[ SCATTER MY ASHES AT
BERGDORF'S screens Saturday
September 7th at 7:25 pm and Sunday September 8th at 4:00 pm at the
Cleveland Cinematheque.]
Review by Bob Ignizio
Although billed as a documentary, SCATTER MY ASHES AT
BERGDORF'S is really more of a
long form advertisement, a love letter to the high end New York
department store Bergdof Goodman. And there is little if any attempt
to contextualize what the film shows us outside of the rarefied
bubble of fame, fortune, and fashion in which it exists.
Film producer Jean Doumanian
perhaps best sums up the underlying ideology at the heart of
SCATTER MY ASHES AT BERGDORF'S when interviewed in the film, saying, “If a young
girl is going to college she can't wait to become a lawyer or get a
full time job so she can buy that pair of shoes that she's been
looking at. Everyone wants to better themselves, so they aspire and I
think that's why stores like this are necessary. To make people want
to aspire to bigger and better things. You need this for the American
dream. For people to actually reach it, they have to see it.” That
there are plenty of people who subscribe to such a shallow and
materialistic version of the American dream is without question. Less
certain is whether that's as healthy a thing as Doumanian and the
many other luminaries from the worlds of fashion and entertainment
who are interviewed in SCATTER
MY ASHES AT BERGDORF'S seem to
believe it is.
Unfortunately director Matthew
Miele isn't the least bit interested in pursuing such questions. Nor does the film ever really
get below the surface of its subject on any level. It's well shot and
fairly exhaustive in the way it recounts all the many and varied
designers who have strived to get their collections into the store
and succeeded, and good for them. For
the casual viewer, though, even one with some interest in fashion, there's very little here of substance.

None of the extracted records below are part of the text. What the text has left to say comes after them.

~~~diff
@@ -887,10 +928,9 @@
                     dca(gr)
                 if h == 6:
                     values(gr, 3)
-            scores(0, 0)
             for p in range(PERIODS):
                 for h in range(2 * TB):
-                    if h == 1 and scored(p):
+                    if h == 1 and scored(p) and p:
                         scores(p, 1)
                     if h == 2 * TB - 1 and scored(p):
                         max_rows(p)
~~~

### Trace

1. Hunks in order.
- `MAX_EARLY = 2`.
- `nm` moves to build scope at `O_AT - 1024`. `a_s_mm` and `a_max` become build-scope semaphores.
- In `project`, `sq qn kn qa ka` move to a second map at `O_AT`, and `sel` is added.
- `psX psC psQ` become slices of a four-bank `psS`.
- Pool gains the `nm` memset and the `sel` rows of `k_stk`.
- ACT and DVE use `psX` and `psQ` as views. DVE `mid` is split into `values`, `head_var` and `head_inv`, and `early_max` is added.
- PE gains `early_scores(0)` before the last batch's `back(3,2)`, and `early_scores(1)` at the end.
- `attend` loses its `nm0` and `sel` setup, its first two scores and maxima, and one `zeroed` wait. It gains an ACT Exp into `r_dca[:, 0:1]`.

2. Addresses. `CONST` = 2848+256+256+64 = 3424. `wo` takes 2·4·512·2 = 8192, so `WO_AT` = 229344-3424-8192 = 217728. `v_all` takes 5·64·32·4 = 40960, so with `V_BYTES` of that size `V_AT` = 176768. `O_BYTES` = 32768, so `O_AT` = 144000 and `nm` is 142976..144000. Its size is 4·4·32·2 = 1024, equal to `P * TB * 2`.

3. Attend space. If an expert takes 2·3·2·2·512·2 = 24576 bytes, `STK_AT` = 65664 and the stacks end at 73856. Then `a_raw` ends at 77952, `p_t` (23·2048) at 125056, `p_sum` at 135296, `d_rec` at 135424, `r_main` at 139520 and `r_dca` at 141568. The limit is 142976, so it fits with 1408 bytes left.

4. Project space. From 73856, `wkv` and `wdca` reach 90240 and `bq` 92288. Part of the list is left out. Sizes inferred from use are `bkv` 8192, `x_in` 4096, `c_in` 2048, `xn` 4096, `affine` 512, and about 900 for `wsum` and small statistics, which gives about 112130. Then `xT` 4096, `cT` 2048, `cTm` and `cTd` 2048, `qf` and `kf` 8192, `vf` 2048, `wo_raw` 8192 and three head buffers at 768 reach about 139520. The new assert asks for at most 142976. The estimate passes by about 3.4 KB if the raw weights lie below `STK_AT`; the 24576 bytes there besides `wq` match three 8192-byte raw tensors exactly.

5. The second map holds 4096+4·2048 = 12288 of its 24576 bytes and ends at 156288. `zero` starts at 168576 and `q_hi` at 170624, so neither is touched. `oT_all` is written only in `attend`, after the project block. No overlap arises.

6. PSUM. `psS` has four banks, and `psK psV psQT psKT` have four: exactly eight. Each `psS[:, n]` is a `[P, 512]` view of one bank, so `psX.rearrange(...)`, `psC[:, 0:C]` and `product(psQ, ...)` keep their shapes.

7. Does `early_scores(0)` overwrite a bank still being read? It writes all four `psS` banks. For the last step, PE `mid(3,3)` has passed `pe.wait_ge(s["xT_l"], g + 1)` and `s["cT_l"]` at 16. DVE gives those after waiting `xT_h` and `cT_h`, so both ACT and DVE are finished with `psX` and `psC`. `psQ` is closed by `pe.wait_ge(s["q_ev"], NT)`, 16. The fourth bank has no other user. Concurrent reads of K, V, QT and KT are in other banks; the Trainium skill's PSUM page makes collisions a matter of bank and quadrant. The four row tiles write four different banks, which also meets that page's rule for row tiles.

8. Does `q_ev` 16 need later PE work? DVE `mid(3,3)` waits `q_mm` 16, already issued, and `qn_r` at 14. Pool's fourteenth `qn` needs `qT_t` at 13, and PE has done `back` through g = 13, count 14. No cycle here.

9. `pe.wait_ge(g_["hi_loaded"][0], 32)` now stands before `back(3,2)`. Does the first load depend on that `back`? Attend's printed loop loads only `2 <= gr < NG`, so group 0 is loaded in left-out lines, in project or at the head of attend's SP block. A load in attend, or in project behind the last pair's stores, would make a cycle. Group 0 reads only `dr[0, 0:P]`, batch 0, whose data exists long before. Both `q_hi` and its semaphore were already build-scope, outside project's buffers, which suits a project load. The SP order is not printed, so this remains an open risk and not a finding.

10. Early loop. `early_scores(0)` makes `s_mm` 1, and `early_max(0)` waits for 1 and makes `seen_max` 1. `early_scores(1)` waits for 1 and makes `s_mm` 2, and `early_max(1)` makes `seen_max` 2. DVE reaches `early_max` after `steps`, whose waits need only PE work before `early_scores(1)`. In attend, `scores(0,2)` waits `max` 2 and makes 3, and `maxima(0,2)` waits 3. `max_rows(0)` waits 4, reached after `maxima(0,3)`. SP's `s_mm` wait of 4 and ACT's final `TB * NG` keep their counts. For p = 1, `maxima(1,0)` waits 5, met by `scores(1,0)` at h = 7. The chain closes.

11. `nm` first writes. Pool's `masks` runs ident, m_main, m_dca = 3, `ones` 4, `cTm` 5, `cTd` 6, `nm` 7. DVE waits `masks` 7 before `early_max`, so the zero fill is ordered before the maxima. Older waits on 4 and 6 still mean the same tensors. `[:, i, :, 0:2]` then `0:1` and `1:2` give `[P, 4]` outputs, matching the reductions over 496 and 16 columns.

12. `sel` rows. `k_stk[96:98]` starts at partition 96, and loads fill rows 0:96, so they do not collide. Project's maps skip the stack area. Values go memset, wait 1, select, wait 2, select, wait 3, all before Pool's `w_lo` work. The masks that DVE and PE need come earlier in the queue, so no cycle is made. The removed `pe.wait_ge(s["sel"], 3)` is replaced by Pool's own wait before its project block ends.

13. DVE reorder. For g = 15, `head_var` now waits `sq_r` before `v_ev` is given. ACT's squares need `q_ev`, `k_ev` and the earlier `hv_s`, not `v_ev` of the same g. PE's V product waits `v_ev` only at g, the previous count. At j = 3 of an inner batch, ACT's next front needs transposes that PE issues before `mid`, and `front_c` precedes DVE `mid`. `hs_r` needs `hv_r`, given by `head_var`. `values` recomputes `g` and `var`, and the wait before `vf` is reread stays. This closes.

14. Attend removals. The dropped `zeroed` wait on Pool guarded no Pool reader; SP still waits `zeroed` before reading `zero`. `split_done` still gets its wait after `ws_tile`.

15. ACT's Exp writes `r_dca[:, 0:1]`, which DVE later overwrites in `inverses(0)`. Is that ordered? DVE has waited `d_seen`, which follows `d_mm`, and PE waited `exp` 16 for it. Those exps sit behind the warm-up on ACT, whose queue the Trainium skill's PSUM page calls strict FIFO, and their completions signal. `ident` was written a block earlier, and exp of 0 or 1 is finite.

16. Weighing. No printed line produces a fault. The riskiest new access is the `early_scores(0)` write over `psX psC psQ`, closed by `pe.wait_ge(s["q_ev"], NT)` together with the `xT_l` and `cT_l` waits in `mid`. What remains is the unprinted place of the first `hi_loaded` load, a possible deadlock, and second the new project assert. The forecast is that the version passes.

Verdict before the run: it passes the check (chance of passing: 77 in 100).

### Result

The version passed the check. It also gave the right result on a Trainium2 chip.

Perhaps the film will gain some ironic resonance when seen as a companion piece to Sophia Coppola's
THE BLING RING, also
playing the Cleveland Cinematheque this weekend. One can certainly
imagine the protagonists of Coppola's film watching SCATTER
MY ASHES AT BERGDORF'S almost
as a kind of porn. Either way, for many viewers watching this film will likely feel like watching a National Geographic special on some bizarre culture they can't relate to and don't particularly like. 2 out of 4 stars.